Performance optimisation and reproducibility analysis of distributed simulations of the Earth climate system

Abstract

Comprehensive Earth System Models (ESMs) are powerful scientific tools for the investigation of the processes and feedback mechanisms in the climate system and for assessing the system response to natural and anthropogenic perturbations. The ECHAM/MESSy Atmospheric Chemistry (EMAC) model system is specifically designed to allow a wide variety of model configurations with tailor made complexity for different scientific tasks. The requirements on the high-performance computing (HPC) system vary with the degree of complexity and the spatial and temporal resolution. In consequence, it is expected that the optimal (i.e., most efficient) HPC system differs for different model configurations. For an efficient exploitation of computational resources, in particular within a heterogeneous HPC grid, it is therefore desirable to select the best suited HPC system for each simulation setup.
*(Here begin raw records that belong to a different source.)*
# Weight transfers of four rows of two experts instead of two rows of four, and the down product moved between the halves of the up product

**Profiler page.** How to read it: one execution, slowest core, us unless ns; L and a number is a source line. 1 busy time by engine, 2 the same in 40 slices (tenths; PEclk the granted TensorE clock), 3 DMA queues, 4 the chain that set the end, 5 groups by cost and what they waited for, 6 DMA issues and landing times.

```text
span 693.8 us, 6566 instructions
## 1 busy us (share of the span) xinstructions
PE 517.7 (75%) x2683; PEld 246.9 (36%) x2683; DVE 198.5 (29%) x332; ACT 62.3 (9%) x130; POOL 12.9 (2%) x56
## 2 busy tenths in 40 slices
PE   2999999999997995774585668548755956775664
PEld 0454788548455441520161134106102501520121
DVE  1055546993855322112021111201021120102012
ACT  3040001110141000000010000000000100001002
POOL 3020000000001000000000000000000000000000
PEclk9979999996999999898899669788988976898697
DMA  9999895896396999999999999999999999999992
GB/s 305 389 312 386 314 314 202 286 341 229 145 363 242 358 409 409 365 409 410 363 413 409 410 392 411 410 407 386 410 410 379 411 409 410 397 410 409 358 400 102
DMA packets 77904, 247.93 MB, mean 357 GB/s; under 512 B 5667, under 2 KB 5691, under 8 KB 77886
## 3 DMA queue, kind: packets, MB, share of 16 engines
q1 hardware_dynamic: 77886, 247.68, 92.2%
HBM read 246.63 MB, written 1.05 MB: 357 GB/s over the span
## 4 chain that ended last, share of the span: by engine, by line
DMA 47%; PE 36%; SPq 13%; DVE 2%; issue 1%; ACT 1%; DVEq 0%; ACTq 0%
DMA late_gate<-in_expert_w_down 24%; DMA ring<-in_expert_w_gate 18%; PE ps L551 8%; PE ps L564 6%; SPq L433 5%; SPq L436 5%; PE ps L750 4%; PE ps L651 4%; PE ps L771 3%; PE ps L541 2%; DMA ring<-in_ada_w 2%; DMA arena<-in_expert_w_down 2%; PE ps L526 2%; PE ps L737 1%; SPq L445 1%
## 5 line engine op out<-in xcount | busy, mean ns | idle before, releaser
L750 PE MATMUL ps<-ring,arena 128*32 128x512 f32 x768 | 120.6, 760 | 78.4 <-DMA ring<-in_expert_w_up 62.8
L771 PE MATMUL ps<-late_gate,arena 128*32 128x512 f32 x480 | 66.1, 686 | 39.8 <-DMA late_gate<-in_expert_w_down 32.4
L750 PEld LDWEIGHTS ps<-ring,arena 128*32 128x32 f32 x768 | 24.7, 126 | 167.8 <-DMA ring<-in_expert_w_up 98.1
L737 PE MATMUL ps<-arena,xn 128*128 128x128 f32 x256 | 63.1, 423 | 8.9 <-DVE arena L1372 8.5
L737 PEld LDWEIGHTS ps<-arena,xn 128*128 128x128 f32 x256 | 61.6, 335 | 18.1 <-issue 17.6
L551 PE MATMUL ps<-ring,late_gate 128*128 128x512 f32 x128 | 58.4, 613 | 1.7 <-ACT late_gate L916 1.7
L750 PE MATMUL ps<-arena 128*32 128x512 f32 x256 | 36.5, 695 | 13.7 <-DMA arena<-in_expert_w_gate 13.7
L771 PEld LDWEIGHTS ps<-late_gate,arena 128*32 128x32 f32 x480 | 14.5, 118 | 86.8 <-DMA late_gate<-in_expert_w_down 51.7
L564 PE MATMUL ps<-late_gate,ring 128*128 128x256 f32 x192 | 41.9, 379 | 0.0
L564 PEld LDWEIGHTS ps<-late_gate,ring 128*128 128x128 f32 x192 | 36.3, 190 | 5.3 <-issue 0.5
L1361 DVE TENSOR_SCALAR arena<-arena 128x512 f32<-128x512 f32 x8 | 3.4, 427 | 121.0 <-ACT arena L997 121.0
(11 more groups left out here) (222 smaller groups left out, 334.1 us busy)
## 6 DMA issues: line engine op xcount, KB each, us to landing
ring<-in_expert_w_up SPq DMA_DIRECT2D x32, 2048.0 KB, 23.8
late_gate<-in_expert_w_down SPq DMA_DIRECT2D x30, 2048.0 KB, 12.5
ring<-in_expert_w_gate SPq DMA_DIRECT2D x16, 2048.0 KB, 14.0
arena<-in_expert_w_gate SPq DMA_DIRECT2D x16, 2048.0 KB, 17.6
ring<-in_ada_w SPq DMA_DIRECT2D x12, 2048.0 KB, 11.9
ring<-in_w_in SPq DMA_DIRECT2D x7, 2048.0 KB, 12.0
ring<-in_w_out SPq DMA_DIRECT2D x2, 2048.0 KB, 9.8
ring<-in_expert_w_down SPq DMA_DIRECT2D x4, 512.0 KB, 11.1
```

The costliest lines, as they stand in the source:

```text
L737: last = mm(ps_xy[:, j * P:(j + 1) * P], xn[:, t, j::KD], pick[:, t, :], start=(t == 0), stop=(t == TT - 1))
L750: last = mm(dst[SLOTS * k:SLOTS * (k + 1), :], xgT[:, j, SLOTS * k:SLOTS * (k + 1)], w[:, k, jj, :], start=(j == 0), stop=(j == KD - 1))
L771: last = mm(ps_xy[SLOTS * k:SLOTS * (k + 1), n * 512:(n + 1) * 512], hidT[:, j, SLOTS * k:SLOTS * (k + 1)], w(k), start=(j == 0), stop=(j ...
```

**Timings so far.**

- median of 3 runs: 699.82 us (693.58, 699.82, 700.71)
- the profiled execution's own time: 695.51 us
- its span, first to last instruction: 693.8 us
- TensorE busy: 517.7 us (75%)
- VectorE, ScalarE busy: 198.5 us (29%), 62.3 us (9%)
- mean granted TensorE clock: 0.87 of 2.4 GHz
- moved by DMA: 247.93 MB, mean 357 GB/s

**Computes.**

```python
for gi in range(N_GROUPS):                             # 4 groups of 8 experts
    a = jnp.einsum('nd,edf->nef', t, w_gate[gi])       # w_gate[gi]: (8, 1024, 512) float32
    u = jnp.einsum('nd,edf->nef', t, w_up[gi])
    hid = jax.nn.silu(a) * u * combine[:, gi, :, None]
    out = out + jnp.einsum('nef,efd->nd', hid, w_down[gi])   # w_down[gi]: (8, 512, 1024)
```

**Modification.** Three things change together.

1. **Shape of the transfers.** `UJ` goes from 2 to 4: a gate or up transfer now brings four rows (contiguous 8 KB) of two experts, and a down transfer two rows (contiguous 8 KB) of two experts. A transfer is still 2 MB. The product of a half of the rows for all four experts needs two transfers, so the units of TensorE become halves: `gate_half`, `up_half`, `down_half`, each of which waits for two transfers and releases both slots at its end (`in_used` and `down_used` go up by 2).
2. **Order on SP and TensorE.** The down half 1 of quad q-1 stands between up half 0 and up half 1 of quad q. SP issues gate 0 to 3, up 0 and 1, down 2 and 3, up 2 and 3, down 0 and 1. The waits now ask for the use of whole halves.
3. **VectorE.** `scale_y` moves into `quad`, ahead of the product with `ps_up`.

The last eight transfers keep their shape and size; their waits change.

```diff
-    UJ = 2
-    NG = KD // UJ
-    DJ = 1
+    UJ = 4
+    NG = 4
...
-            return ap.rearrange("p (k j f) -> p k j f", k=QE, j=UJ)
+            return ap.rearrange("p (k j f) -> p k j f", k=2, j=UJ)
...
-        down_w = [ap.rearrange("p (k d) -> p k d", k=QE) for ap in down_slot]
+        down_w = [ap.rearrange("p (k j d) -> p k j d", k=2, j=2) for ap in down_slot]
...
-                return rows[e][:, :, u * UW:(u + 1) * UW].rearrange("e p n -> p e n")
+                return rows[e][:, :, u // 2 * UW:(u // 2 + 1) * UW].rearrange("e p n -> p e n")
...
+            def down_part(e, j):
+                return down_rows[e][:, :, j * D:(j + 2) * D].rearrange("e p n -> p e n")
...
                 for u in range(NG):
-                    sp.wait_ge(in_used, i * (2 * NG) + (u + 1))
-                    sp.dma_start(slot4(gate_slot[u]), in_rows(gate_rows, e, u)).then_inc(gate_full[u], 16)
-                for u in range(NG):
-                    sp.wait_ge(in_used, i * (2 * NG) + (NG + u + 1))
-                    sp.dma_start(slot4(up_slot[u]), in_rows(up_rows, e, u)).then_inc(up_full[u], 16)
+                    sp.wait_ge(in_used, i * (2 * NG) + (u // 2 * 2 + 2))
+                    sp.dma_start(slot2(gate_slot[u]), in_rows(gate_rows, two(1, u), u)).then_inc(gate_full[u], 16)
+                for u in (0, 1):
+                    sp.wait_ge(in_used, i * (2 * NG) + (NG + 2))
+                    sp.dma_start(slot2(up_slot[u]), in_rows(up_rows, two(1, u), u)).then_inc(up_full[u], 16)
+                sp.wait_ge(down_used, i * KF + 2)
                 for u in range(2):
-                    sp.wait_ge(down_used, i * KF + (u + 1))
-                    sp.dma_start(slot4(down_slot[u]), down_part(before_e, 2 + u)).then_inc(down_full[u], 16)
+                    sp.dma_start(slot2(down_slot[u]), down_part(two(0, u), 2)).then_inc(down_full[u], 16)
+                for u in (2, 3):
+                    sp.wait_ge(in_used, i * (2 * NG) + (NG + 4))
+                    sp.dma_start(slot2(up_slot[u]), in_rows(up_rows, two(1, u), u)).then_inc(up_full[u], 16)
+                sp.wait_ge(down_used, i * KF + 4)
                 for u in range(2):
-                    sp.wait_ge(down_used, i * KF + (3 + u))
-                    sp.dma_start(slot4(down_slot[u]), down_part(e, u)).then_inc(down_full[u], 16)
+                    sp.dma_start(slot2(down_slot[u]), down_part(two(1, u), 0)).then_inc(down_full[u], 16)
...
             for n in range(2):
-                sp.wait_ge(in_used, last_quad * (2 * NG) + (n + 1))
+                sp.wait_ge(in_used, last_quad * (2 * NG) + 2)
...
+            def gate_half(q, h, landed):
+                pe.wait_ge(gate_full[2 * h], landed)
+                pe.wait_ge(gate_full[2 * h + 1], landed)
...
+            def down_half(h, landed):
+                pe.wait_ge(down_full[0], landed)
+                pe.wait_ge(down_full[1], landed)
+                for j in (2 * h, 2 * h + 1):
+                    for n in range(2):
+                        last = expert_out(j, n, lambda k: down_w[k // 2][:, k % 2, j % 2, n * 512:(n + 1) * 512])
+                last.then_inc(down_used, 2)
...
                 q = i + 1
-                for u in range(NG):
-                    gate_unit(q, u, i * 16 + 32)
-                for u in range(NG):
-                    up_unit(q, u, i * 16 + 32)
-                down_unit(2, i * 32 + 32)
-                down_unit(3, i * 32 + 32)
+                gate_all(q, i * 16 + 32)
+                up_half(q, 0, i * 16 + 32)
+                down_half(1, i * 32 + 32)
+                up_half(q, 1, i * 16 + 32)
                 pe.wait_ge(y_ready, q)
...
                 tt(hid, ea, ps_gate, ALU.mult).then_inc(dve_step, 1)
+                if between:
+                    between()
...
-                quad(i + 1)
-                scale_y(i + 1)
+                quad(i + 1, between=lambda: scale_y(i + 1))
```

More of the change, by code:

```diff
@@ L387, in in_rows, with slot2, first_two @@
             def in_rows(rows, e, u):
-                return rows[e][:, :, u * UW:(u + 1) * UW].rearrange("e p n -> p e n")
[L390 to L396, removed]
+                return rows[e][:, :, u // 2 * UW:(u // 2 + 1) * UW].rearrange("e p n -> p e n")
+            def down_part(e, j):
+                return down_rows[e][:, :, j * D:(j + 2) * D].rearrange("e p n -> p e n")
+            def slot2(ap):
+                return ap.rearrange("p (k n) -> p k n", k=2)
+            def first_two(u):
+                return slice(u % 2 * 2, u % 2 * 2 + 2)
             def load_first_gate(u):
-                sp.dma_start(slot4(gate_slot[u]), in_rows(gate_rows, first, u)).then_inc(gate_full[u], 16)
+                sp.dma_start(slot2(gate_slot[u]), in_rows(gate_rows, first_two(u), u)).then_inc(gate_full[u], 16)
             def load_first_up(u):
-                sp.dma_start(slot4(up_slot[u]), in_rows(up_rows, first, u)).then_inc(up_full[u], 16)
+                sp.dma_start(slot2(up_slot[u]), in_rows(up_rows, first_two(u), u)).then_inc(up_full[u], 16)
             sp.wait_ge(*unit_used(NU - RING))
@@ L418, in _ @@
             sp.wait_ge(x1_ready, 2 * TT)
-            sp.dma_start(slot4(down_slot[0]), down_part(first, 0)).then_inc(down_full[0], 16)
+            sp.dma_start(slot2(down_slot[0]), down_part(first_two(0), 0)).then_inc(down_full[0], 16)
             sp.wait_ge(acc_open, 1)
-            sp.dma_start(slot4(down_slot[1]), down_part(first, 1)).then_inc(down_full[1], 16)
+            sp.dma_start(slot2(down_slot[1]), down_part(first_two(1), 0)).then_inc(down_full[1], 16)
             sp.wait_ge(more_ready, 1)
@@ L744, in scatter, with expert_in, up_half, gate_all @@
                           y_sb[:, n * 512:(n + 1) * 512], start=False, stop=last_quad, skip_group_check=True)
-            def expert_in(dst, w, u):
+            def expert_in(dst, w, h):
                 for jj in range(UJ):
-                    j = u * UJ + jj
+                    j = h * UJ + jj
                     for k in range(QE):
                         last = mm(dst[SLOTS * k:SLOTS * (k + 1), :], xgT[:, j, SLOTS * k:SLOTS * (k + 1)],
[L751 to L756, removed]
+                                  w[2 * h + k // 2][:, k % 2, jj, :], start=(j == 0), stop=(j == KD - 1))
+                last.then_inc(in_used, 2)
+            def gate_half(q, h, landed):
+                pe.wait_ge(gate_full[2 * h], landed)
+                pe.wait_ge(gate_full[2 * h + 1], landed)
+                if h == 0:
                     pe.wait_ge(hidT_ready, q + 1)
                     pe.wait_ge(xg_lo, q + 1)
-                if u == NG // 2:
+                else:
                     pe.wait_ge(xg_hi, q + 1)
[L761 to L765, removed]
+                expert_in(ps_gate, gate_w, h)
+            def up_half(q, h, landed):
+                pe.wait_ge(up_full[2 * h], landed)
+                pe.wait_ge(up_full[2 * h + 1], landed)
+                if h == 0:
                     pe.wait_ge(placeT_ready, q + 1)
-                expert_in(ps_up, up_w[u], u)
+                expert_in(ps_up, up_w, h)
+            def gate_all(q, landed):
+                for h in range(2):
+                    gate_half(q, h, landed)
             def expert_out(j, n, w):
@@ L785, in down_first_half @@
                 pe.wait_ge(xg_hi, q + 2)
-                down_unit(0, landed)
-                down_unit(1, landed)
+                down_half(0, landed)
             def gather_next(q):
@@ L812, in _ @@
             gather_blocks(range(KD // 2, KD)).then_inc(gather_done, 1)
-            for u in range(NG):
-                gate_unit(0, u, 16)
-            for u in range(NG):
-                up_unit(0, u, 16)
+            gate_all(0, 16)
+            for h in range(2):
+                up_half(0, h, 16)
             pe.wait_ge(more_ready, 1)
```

Further advantages for ESM simulations from a HPC grid arise for distributed ensemble simulations, distributed sensitivity simulations, and the distributed piecewise simulation of long time scales. The prerequisite is, however, the independence of the simulated climatology from the HPC system – a reproducibility characteristic, which is a-priori not guaranteed, due to the (deterministic) chaotic nature of the ESM and the peculiarities of the different HPC systems. The DEISA grid computing infrastructure provides an ideal frame for the efficient analysis (and potential optimisation) of the run-time performance of different EMAC setups on different HPC systems, and further to test the statistical independence (i.e., their reproducibility) of the results on the HPC system.